So, what should I know about BAP?

If you have found yourself here, then you are probably looking to go to a Bishops Advisory Panel or BAP! A BAP is the process that the Church Of England uses to discern if an individual is suited for ordained ministry.

A good primer to read before going is ‘Going to a Bishops Advisory Panel’ which is produced by the CofE. It also gives you a good idea of what the timetable is like for the days whilst you are at BAP. I don’t want to go into all the details in this blog post (I might write a separate account of my experience at another time) but wanted to give some advice to those who are preparing themselves to go to BAP.

Make prayer the centre.
Tell people, and ask for their prayers. Knowing that there is a community of people praying for you is really reassuring. Very few of my friends really understand what the process is like, but by posting a simple Facebook status I found that there was a flood of well wishes and prayers. I also appreciated having the prayers of people I had only met through twitter.

In terms of prayer whilst you are there, there are varied services so you will probably find something to suit. Don’t feel that you have to go to everything, but they are really useful. Like many others I found that praying on my own felt harder, so having corporate worship was really needed.

Yes it is intense, but try to enjoy it.
Most of my friends who have been recommended (and myself included) say that they really enjoyed being at BAP. It can feel a bit overwhelming when you feel like you are being watched and judged, but try to take everything in your stride. The other candidates will be one of your best resources. Have fun talking to them and sharing experiences. (The best conversations I had took place in the pub!)  Be open to be changed and challenged by your different theologys and worship styles. I had a great encounter with someone on the topic of communion before confirmation, and it really opened my eyes to how diverse and wonderful the CofE is.

Be Honest. Be Yourself.
Going to BAP felt a bit strange for me because we had recently suffered a family bereavement. I emailed my panel secretary beforehand so that everyone was aware that I might not be on top form. The Pastoral Advisor asked me how I was doing in my interview and I felt that I just had to be honest. She said that some people can be like getting blood from a stone, and that being able to be honest with her was really refreshing.  The advisors will be able to see through you if you are trying to be someone you are not. So it is best to be honest and be yourself. If God has called you to ministry then he has called you worts and all!  Obviously if something really is difficult then don’t feel you need to lay it all out on the table, but just be prepared that the advisors might ask tricky questions. (Especially about things mentioned in your paperwork!)

Take some comfort.
BAP can seem like such a strange and unusual environment. Because the BAP locations are retreat houses, they are  both comforting and alien because of what is taking place there. I had read somewhere that it was a good idea to take a boxset of something familiar for those times when you are having some down time in your room.  I did this and it was good to just have some background noise on whilst I was writing my pastoral letter. I’d also recommend taking chocolate/snacks! Whilst the food is amazing, sometimes a little chocolate and a cup of tea are really needed!

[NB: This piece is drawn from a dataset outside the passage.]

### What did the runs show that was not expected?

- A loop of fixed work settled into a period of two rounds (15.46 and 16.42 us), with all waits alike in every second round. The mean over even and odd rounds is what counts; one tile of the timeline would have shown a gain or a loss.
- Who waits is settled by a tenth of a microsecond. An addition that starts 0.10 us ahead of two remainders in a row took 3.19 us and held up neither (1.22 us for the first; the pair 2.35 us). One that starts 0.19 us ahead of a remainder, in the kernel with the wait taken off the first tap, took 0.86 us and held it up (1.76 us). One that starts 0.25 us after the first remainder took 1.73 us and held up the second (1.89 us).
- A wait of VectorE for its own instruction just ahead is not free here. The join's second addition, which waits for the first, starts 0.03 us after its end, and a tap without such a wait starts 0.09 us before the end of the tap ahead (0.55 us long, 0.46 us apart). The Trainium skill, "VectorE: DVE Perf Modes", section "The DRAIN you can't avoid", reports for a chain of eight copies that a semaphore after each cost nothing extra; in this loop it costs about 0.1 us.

Post is just as important as the pre!
When it is all over you will feel yourself relax and go into a kind of recover mode. I found having a little train journey to home very useful for being able to mull it all over. The time that it takes for you to process everything is surprising. I made a ‘post BAP’ phone call to my DDO the next day which I found really useful. But nothing really prepares you for the wait afterwards. You have to wait 10 days for the news, and it will be given to you in various ways depending on your diocese. Try to keep busy! You will naturally think it all over a bit too much, so it is best after that initial rest to just get back to normal. 


Remember that there are people out there who do survive it. I know when you are anticipating BAP it seems like it you have no clue what will happen. But as long as you read all the material given to you, then there is not all that much more prep you can do! The reason it all seems so shrouded in mystery is because it needs to be a sacred process, not a test that someone has to ‘pass’. Whatever the outcome, be confident that it is Gods will for you at the time. (Even if it is that of a non recommendation.)

Other blog posts on BAP:

Bryony Taylor -What’s it like to go to a BAP?

Because God Calls- To BAP, BAPing, I BAPed – encountering the verb of selection for ordination!

Liz Cutterbuck- So you’re going to a BAP.

Hope that you found this all useful!

Peace and Joy.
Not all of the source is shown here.